++++ Entries provided ++++

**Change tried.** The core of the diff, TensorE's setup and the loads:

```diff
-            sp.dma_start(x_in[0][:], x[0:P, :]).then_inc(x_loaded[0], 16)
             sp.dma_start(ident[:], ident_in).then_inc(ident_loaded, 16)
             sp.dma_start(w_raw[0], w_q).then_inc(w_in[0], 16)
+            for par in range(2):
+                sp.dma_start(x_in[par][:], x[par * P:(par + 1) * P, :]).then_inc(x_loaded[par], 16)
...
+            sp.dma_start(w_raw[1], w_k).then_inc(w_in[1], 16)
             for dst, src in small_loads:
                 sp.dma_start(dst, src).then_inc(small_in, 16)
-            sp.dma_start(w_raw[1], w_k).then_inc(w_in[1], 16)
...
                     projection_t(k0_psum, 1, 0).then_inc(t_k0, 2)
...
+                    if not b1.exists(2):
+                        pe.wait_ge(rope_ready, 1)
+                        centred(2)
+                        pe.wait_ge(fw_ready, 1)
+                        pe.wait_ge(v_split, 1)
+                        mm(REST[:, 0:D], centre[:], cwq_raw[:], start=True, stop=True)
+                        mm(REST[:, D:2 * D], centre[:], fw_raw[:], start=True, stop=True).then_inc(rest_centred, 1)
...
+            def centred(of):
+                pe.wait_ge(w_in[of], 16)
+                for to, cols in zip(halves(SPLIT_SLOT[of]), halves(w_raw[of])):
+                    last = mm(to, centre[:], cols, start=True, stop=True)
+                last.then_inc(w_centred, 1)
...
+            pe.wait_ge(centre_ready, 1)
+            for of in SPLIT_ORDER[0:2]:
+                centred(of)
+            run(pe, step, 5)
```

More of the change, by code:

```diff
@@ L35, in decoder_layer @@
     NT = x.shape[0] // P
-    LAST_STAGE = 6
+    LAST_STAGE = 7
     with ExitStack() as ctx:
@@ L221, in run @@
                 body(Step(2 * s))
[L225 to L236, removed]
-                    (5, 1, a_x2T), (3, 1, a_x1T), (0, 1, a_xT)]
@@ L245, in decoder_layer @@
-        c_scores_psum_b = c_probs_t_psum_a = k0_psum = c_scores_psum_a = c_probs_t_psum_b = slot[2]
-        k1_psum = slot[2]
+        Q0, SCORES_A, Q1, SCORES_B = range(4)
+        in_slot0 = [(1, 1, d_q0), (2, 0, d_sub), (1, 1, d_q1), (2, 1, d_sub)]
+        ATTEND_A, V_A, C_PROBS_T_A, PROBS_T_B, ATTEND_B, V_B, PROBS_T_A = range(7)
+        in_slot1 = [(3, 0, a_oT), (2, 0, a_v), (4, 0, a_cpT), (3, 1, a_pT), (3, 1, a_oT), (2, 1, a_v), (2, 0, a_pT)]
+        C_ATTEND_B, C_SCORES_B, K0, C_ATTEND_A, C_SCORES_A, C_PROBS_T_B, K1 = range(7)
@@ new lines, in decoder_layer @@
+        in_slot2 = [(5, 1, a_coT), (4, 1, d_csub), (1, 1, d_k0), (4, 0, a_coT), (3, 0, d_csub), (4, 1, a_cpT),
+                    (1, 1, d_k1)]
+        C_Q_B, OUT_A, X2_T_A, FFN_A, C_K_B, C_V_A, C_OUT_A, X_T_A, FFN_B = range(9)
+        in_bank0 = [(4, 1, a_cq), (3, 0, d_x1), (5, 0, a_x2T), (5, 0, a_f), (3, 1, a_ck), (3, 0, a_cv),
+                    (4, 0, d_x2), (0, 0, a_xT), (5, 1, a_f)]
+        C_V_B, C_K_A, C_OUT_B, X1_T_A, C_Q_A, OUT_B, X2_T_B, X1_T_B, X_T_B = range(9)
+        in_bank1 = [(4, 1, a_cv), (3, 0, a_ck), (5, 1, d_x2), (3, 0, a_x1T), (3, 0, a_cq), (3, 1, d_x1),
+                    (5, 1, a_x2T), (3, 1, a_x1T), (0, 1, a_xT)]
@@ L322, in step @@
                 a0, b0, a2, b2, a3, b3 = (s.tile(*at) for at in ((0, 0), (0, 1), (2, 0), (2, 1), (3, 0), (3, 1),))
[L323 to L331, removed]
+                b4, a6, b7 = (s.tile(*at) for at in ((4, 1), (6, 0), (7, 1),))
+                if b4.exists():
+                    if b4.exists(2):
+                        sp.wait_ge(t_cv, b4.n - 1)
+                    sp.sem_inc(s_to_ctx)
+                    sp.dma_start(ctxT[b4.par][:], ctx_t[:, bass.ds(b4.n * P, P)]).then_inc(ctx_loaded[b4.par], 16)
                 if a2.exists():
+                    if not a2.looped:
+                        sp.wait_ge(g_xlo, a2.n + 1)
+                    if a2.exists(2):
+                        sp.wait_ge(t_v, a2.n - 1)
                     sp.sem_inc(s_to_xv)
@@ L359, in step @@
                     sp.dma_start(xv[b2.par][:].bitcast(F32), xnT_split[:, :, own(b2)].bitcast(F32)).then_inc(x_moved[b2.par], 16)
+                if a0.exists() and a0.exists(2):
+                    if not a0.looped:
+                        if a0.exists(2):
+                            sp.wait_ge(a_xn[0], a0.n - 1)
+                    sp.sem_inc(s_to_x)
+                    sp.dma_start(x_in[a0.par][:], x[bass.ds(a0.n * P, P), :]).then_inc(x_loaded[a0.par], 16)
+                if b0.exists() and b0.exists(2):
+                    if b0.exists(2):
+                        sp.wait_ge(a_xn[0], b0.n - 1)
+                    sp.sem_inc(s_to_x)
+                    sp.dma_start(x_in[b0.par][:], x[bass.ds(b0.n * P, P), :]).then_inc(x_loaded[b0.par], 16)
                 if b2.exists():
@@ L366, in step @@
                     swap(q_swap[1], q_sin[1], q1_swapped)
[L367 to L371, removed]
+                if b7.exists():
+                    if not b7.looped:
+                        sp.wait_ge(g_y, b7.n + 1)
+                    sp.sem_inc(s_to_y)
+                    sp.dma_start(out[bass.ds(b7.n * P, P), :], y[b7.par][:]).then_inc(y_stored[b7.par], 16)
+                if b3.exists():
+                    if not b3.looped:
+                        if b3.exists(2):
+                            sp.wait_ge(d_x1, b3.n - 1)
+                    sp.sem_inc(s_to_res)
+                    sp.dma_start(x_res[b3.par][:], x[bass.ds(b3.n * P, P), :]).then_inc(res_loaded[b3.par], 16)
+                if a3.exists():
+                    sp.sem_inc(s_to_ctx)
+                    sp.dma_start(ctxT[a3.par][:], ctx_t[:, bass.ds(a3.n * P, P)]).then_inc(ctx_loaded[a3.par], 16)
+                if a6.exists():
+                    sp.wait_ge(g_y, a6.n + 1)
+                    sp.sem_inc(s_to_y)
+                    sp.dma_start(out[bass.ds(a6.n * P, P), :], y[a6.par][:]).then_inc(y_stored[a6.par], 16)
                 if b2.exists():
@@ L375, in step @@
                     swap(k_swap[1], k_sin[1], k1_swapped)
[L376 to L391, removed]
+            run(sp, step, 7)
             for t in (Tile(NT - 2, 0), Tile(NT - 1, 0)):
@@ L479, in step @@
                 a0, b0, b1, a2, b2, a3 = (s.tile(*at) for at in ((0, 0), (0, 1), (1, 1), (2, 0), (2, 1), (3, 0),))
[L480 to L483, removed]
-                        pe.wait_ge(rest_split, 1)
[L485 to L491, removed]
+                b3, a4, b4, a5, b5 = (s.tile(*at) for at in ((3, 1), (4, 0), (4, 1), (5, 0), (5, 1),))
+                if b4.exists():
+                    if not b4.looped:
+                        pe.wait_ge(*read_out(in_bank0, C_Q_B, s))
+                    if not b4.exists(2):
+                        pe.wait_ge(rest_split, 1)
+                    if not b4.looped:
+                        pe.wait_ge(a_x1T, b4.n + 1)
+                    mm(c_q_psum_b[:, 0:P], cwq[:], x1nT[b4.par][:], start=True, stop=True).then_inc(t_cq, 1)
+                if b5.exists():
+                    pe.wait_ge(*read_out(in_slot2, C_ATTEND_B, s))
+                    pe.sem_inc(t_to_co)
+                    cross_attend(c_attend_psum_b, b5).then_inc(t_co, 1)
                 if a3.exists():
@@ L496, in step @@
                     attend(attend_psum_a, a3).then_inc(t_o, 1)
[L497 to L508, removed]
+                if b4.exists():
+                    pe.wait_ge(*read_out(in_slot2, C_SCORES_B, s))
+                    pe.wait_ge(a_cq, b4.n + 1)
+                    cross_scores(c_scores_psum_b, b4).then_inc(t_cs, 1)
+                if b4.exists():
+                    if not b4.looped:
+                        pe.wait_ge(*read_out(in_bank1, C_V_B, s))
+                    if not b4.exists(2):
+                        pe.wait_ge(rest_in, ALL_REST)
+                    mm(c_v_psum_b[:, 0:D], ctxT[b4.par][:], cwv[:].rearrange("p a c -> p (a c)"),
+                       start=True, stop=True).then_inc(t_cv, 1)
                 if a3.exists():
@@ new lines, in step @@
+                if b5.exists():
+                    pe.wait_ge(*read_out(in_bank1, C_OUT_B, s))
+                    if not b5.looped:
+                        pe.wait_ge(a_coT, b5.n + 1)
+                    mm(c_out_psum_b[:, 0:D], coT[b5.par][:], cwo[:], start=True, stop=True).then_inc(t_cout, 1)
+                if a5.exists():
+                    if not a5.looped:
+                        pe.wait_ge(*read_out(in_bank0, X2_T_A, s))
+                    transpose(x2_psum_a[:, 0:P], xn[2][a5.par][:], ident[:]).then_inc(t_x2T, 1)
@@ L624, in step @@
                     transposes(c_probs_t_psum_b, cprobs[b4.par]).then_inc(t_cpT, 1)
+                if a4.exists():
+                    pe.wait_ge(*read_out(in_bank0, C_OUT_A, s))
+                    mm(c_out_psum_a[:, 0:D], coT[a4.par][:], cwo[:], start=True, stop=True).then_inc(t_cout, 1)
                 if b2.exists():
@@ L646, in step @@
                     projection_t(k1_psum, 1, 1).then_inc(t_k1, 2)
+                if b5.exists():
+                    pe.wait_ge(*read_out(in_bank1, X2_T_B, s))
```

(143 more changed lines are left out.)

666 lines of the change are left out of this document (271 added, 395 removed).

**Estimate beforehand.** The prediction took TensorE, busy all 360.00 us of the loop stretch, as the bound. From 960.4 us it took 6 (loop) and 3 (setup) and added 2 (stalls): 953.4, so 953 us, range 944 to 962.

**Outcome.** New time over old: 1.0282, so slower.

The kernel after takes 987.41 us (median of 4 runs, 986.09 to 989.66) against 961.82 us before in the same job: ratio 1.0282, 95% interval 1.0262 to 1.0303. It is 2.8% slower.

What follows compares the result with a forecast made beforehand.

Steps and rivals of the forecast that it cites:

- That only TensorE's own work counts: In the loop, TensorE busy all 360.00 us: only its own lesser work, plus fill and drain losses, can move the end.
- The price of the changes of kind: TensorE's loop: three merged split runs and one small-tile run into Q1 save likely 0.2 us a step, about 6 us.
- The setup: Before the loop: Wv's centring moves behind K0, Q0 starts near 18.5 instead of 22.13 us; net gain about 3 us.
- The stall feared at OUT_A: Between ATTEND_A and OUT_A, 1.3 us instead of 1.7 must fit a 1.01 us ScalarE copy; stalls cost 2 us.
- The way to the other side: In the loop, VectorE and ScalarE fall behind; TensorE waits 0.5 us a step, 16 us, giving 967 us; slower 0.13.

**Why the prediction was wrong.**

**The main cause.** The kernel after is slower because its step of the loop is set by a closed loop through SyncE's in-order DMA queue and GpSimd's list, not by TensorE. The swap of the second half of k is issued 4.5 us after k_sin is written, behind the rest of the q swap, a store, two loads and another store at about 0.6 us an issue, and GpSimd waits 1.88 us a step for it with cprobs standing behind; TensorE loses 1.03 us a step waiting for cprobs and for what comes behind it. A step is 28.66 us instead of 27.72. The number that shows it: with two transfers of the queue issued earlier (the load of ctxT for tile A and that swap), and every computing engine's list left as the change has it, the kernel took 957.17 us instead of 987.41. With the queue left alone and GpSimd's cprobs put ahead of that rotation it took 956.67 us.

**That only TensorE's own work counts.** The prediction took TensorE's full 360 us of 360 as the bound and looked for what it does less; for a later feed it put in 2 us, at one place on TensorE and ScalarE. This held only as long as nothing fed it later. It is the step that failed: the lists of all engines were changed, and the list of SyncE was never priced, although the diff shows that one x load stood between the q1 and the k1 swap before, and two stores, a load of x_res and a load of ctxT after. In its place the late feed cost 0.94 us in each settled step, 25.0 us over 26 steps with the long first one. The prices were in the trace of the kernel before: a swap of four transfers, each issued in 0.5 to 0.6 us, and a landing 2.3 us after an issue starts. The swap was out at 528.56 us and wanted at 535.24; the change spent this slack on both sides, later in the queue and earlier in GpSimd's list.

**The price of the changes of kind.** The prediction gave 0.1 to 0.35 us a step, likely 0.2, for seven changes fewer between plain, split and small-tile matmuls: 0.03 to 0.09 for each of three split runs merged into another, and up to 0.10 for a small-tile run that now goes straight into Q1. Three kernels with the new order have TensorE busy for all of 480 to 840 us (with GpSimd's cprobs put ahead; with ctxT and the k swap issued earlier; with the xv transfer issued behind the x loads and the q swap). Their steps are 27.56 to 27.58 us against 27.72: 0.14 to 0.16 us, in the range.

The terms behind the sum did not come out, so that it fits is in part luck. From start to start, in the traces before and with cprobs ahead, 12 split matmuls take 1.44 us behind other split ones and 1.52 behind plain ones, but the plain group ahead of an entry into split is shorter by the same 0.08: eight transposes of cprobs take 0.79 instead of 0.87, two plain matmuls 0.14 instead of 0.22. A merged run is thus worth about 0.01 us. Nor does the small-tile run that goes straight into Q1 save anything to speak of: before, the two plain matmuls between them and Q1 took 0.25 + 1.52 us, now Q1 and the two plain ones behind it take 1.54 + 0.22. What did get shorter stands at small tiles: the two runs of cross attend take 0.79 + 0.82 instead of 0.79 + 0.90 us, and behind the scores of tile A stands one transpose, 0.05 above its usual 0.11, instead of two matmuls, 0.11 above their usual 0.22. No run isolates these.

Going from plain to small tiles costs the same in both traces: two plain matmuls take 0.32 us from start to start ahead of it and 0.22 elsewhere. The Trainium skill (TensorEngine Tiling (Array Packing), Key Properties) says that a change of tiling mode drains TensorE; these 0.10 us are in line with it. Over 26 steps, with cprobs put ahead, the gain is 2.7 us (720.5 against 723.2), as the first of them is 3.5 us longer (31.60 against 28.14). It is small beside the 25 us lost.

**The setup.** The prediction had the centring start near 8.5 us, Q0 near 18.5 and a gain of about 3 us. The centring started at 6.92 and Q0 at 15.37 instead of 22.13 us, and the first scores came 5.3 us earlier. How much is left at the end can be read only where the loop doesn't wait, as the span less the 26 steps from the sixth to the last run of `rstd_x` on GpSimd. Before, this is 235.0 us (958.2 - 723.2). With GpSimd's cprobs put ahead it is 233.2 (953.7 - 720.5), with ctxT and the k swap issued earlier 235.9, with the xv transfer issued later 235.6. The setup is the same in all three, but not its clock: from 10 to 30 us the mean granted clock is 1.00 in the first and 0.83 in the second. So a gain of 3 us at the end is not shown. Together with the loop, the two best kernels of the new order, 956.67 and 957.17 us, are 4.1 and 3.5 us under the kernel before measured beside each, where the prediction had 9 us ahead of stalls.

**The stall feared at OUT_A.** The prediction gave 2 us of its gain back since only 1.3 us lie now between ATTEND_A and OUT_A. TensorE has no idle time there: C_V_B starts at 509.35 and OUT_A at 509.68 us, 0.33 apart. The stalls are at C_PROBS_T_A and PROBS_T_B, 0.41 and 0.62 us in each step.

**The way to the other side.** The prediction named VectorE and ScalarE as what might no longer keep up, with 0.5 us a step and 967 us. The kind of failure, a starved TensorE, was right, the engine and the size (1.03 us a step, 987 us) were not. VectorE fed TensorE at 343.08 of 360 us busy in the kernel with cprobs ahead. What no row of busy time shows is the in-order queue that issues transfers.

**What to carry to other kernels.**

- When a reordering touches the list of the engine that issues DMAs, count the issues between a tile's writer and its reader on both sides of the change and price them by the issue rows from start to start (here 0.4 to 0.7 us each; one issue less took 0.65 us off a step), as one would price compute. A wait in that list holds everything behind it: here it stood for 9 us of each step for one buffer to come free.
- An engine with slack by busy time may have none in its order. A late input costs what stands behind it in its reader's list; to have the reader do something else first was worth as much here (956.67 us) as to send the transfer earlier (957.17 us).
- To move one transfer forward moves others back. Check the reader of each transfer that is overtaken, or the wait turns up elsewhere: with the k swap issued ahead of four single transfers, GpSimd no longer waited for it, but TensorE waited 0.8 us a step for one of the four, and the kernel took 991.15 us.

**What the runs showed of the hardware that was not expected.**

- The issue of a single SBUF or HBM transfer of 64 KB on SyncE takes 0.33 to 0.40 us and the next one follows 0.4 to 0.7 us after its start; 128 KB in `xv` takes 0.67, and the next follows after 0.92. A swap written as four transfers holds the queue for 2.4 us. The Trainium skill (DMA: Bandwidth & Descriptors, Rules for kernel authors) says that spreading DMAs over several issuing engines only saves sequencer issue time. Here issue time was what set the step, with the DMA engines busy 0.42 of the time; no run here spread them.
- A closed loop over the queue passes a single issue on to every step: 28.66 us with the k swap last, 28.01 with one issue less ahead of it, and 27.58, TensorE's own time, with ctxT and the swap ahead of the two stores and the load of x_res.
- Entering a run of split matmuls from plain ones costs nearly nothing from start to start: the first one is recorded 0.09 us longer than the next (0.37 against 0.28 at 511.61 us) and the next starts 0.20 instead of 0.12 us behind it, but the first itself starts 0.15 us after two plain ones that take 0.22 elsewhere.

++++

What lines in the data above contain the word "moves"? Copy them all.

Written answer:
- The setup: Before the loop: Wv's centring moves behind K0, Q0 starts near 18.5 instead of 22.13 us; net gain about 3 us.
- To move one transfer forward moves others back. Check the reader of each transfer that is overtaken, or the wait turns up elsewhere: with the k swap issued ahead of four single transfers, GpSimd no longer waited for it, but TensorE waited 0.8 us a step for one of the four, and the kernel took 991.15 us.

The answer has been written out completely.